What you need to do: Starting at the top of the entries below, set down every line exactly, please, until you reach the line with "F32)) for h in range(2)]", which is included too.

[[ Records for this exercise open ]]

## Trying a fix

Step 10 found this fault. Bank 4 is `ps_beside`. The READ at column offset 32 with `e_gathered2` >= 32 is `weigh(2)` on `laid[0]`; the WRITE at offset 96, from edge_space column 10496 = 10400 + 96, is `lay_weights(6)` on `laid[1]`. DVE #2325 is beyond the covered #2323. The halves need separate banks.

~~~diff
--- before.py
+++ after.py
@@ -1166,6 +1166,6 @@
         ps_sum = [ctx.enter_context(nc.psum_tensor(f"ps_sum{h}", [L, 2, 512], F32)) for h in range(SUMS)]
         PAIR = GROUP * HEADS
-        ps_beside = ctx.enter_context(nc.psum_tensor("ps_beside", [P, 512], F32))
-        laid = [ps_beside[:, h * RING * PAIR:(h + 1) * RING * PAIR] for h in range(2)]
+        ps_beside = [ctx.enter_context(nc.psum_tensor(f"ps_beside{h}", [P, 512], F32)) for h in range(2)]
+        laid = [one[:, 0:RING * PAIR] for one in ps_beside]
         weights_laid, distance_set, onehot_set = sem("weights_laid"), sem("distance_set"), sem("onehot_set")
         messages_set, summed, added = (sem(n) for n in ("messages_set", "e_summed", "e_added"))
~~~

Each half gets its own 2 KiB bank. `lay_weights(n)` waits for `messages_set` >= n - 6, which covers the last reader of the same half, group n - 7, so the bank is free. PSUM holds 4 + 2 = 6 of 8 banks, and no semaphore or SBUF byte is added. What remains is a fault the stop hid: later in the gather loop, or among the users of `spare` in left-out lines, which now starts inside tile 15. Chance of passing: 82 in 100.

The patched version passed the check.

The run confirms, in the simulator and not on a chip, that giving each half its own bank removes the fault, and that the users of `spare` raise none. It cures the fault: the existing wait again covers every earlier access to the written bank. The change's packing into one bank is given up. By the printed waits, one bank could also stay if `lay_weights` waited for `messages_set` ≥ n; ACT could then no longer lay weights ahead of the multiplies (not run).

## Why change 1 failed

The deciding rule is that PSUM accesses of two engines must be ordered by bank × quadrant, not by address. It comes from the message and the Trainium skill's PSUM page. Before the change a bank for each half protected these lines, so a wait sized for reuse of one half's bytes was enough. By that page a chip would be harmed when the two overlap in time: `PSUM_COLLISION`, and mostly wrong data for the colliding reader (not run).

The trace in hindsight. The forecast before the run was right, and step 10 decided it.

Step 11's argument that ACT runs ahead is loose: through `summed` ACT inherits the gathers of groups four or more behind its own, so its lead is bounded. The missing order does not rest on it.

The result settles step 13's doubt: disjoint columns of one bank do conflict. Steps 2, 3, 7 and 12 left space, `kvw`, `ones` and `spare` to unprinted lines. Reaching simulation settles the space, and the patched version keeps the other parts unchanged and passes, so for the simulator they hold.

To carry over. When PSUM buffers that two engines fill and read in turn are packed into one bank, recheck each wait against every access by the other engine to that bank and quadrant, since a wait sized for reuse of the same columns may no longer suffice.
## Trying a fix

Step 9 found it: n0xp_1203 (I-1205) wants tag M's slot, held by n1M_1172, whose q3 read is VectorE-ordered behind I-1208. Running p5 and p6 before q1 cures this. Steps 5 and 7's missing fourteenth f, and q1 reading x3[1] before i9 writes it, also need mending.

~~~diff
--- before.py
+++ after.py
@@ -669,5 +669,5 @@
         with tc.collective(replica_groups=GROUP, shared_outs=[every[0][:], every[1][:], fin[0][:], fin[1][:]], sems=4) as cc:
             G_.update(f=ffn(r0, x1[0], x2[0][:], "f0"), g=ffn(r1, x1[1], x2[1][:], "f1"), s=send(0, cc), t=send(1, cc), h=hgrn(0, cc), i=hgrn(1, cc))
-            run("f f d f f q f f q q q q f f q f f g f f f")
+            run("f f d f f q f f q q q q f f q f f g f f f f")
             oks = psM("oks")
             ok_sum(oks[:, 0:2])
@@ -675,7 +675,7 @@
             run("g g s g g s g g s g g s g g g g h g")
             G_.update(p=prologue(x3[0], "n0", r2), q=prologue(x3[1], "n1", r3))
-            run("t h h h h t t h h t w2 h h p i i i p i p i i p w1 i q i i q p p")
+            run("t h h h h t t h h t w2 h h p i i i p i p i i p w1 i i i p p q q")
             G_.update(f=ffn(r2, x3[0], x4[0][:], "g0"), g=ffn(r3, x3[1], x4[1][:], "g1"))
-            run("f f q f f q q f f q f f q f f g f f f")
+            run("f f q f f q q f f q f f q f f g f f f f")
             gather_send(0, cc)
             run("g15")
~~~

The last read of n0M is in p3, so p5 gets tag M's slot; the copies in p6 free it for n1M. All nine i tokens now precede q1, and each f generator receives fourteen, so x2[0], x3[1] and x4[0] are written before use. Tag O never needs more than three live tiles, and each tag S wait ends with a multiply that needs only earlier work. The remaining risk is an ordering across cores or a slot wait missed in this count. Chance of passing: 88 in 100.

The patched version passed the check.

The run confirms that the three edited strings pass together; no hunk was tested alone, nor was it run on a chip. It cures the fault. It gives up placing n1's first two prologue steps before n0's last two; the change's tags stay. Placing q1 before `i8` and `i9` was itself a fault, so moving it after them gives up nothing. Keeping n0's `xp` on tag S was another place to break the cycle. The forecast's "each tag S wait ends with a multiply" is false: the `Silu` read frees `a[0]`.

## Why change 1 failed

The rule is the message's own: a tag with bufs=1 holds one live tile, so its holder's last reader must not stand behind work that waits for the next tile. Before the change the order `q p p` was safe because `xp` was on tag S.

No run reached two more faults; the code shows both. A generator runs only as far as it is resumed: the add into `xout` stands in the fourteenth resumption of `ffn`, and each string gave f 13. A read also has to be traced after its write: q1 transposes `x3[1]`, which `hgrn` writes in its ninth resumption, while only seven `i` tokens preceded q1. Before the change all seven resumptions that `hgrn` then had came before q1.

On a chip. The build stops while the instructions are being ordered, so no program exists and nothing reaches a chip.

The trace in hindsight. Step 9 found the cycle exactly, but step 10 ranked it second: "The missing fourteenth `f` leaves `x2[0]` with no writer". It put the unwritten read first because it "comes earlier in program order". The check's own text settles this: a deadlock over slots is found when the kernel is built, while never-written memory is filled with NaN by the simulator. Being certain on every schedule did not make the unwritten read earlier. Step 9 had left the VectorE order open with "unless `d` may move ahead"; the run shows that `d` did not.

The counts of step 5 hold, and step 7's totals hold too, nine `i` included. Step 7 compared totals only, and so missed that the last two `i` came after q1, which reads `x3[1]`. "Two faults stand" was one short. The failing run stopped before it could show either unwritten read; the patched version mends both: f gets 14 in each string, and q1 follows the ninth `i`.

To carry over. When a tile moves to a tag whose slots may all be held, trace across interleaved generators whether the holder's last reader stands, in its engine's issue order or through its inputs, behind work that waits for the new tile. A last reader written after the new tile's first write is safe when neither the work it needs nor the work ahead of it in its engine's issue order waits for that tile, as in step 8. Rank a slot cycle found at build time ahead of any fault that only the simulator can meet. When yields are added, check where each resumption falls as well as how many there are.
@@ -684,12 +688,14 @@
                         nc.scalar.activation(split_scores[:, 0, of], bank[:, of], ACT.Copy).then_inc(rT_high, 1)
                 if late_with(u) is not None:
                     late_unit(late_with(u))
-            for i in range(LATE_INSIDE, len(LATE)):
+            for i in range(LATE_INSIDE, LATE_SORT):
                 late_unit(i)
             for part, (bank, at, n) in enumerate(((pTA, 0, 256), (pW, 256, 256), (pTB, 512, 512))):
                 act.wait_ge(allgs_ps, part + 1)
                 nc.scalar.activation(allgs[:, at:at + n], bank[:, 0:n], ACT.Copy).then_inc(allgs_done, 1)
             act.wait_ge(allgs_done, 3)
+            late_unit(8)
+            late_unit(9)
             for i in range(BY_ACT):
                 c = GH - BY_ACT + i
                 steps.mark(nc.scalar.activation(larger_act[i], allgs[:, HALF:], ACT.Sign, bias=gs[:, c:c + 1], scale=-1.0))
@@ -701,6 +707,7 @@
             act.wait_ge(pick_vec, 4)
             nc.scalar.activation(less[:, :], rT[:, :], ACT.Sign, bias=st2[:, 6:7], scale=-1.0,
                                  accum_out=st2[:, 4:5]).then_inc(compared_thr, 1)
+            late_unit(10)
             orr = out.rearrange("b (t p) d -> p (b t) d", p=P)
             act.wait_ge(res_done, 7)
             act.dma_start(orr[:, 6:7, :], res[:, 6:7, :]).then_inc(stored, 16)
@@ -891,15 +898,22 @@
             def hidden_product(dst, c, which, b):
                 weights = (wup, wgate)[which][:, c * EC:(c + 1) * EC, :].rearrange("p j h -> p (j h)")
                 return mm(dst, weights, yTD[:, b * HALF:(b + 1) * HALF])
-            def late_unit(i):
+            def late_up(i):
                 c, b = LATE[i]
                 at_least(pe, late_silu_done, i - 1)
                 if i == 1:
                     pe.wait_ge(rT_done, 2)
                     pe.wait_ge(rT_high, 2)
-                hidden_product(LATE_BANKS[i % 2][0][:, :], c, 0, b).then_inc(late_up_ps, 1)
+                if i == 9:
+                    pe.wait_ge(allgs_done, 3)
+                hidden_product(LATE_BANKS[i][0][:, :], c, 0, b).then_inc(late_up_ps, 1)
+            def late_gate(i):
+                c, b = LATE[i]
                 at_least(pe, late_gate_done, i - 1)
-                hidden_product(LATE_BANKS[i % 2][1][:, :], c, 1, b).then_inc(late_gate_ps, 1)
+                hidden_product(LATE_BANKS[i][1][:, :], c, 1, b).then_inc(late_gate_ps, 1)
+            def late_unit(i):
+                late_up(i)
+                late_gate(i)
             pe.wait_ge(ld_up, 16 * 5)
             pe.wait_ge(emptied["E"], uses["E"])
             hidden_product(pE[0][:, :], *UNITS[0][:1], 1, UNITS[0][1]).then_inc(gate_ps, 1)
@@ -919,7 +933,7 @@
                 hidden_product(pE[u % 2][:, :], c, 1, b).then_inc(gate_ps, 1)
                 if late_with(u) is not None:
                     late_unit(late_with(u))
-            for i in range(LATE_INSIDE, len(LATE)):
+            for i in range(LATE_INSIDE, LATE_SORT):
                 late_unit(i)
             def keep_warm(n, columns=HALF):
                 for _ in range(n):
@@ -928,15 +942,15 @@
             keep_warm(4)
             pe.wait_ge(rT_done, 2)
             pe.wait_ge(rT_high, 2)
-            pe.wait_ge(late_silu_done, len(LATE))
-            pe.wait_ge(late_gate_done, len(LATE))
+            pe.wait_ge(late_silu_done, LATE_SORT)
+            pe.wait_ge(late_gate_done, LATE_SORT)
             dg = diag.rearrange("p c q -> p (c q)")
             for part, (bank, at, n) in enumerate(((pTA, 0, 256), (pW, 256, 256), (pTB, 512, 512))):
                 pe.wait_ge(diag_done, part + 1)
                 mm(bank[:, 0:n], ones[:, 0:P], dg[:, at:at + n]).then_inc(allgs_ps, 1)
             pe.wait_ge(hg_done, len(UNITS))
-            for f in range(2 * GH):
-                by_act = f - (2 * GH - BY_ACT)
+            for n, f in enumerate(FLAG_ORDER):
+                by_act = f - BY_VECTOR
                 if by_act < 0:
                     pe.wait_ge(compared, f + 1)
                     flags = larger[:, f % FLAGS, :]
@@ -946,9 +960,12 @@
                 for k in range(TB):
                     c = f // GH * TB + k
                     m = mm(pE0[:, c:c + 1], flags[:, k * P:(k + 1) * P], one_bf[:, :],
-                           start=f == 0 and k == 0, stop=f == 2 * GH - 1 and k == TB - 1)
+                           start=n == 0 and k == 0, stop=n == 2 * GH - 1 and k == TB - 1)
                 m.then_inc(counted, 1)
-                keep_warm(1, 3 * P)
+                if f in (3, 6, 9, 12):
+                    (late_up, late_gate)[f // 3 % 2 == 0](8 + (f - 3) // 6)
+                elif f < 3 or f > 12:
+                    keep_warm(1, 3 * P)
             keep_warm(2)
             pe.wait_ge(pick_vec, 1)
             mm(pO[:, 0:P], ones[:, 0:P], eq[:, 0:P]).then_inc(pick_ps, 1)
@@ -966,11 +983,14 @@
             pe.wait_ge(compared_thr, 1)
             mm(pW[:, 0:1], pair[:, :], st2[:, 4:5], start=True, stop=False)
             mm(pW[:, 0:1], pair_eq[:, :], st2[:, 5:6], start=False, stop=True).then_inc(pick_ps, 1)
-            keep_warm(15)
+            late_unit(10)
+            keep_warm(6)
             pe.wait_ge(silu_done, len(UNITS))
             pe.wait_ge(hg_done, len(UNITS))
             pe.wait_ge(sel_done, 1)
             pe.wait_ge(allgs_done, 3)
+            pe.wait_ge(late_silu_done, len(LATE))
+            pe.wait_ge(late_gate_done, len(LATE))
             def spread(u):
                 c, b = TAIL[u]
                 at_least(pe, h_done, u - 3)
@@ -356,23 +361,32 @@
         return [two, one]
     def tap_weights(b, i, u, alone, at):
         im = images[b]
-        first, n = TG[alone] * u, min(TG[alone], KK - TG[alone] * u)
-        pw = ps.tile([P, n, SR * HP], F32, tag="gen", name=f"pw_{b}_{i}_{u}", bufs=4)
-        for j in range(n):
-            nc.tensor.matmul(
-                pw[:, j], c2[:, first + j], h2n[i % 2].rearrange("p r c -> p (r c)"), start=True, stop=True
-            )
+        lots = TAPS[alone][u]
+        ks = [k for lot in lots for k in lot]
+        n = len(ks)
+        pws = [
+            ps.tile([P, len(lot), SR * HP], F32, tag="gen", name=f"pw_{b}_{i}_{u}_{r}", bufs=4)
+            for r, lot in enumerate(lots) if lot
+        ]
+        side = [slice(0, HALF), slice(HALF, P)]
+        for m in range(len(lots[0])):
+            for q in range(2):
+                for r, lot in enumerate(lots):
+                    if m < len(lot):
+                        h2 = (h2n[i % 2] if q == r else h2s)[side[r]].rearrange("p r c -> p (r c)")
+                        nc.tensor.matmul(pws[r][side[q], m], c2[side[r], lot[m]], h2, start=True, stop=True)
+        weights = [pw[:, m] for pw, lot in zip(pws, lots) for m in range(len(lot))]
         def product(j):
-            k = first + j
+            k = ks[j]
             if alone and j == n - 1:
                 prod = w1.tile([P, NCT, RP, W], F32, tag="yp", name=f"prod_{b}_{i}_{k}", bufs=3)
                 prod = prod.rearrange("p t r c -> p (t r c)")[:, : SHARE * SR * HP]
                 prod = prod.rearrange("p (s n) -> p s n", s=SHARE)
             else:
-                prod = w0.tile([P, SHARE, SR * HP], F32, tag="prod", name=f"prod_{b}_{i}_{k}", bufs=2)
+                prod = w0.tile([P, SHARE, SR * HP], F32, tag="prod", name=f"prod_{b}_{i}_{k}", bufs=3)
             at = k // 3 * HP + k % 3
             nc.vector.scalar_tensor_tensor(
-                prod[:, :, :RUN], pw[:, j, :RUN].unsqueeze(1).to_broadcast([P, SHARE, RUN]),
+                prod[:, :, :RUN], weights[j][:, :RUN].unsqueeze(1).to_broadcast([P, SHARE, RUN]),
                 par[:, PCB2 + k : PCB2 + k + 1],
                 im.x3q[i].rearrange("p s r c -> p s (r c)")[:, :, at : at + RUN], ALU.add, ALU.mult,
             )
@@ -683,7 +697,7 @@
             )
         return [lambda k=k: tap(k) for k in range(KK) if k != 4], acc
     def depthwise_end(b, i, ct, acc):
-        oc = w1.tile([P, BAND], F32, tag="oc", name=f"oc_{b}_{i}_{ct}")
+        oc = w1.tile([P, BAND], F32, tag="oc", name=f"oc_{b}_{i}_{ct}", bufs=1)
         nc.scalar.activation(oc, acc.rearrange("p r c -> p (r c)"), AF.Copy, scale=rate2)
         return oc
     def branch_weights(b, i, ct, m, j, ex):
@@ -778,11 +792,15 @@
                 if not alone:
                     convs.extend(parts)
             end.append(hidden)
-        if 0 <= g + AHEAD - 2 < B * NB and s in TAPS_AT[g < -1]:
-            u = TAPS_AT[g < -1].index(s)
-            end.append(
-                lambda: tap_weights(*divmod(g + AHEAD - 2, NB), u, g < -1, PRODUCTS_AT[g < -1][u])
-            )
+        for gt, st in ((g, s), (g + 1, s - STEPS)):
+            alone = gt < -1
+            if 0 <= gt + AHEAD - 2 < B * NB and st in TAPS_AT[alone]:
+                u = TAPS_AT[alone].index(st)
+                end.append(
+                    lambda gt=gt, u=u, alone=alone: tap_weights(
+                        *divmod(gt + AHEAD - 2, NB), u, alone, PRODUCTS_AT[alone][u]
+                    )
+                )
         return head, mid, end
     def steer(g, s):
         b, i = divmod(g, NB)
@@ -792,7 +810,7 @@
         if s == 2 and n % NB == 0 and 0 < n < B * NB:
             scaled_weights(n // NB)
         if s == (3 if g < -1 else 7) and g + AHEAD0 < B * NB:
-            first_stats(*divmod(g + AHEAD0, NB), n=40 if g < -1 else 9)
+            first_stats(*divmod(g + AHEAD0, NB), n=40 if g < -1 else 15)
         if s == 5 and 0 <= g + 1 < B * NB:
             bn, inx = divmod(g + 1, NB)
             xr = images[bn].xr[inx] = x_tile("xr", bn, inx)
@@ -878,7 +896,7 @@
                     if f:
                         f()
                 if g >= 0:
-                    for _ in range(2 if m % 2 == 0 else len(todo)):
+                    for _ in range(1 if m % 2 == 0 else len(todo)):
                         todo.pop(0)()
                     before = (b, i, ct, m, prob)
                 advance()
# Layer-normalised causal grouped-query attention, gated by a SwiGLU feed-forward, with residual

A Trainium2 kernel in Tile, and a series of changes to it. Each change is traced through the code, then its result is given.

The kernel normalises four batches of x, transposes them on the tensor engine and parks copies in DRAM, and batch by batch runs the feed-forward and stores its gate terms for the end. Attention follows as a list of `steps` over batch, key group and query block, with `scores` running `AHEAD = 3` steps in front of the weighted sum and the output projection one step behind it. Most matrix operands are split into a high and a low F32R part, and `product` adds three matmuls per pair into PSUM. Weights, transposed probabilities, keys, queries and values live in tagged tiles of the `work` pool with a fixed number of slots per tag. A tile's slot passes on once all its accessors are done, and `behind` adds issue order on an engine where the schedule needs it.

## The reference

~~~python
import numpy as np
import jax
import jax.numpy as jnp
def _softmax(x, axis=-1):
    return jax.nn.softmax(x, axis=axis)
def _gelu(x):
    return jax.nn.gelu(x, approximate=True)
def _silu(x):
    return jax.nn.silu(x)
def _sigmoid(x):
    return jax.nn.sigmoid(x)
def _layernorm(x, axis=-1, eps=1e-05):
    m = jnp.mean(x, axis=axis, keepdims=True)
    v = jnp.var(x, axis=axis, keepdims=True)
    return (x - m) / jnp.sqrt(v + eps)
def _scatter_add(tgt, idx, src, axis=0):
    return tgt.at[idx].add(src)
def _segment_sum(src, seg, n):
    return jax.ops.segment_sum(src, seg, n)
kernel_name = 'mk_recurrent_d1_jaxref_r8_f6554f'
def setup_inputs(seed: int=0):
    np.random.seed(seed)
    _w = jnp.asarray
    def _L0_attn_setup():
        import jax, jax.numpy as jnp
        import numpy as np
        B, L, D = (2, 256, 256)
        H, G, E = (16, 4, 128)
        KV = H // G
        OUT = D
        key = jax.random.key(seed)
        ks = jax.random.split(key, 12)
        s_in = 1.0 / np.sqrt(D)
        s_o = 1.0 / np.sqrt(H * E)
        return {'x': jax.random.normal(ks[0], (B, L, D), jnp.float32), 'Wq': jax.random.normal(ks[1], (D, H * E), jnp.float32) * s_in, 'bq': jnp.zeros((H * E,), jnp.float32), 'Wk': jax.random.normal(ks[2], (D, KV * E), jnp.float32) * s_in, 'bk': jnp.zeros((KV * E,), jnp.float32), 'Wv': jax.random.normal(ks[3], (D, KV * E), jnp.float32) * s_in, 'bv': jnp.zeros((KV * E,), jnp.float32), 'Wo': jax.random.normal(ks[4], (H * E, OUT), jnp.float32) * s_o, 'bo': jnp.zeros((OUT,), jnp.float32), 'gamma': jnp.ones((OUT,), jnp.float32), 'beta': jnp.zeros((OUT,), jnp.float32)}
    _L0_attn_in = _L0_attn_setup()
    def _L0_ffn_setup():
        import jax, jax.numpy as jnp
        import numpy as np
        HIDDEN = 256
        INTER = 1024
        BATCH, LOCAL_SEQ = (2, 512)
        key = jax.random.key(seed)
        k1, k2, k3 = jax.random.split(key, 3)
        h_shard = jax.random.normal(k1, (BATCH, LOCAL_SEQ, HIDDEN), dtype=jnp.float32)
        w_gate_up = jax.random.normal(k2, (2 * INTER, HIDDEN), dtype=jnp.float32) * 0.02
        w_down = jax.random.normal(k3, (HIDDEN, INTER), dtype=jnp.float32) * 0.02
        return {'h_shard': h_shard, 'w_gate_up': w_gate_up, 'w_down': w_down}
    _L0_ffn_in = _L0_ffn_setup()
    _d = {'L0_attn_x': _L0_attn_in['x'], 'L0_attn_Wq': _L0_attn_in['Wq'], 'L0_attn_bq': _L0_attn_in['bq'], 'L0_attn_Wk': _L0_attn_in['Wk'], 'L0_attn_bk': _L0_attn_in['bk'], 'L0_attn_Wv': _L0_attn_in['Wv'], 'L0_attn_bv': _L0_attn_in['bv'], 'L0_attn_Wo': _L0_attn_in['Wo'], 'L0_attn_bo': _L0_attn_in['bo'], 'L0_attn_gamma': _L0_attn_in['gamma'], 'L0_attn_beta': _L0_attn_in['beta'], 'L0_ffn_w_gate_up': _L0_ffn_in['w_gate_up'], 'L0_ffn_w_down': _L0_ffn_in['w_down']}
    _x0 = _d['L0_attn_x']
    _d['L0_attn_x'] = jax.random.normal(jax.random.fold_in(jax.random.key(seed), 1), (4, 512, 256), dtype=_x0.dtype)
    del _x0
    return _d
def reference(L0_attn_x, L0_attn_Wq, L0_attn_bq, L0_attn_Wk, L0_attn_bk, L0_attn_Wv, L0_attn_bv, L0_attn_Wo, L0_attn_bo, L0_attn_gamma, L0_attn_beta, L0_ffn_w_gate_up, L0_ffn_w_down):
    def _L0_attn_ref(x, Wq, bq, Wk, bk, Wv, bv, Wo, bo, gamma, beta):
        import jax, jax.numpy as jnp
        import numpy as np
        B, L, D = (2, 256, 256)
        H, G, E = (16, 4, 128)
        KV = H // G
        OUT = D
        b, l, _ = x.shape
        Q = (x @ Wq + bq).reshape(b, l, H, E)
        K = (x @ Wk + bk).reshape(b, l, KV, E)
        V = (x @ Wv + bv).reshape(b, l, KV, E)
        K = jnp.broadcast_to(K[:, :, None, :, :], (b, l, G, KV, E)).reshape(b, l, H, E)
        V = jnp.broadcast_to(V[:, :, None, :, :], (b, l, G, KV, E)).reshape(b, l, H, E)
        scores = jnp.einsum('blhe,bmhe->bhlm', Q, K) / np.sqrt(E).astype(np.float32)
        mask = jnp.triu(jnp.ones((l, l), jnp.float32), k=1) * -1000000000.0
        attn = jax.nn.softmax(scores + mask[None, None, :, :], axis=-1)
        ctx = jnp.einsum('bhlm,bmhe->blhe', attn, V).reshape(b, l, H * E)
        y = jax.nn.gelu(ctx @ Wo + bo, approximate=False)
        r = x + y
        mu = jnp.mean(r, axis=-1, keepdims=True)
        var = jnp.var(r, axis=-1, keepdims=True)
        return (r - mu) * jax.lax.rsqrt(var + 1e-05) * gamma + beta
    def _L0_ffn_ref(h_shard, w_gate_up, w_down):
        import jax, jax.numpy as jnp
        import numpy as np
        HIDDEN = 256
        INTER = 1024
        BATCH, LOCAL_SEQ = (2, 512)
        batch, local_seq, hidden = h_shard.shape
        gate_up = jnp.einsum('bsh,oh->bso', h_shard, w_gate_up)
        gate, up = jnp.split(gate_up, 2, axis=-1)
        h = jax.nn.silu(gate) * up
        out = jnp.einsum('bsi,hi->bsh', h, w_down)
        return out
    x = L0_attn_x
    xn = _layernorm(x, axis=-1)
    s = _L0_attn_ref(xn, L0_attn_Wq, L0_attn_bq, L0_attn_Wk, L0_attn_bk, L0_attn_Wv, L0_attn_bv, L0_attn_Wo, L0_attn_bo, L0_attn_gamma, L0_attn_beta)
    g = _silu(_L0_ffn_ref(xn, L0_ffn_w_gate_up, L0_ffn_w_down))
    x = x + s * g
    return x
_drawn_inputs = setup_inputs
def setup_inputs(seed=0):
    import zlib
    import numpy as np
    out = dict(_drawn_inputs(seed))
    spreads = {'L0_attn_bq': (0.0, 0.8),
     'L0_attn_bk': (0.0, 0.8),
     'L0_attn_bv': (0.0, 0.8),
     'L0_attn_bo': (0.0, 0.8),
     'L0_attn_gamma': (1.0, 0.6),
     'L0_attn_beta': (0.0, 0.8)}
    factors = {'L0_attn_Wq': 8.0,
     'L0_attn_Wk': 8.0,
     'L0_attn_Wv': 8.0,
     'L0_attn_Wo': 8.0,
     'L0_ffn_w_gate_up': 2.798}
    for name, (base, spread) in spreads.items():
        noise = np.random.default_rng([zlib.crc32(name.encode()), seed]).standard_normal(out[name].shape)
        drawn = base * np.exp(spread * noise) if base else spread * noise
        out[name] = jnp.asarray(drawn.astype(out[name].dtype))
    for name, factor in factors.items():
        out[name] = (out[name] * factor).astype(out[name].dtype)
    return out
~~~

[[ Records for this exercise closed ]]

Exercise answer:
## Trying a fix

Step 10 found this fault. Bank 4 is `ps_beside`. The READ at column offset 32 with `e_gathered2` >= 32 is `weigh(2)` on `laid[0]`; the WRITE at offset 96, from edge_space column 10496 = 10400 + 96, is `lay_weights(6)` on `laid[1]`. DVE #2325 is beyond the covered #2323. The halves need separate banks.

~~~diff
--- before.py
+++ after.py
@@ -1166,6 +1166,6 @@
         ps_sum = [ctx.enter_context(nc.psum_tensor(f"ps_sum{h}", [L, 2, 512], F32)) for h in range(SUMS)]
         PAIR = GROUP * HEADS
-        ps_beside = ctx.enter_context(nc.psum_tensor("ps_beside", [P, 512], F32))
-        laid = [ps_beside[:, h * RING * PAIR:(h + 1) * RING * PAIR] for h in range(2)]
+        ps_beside = [ctx.enter_context(nc.psum_tensor(f"ps_beside{h}", [P, 512], F32)) for h in range(2)]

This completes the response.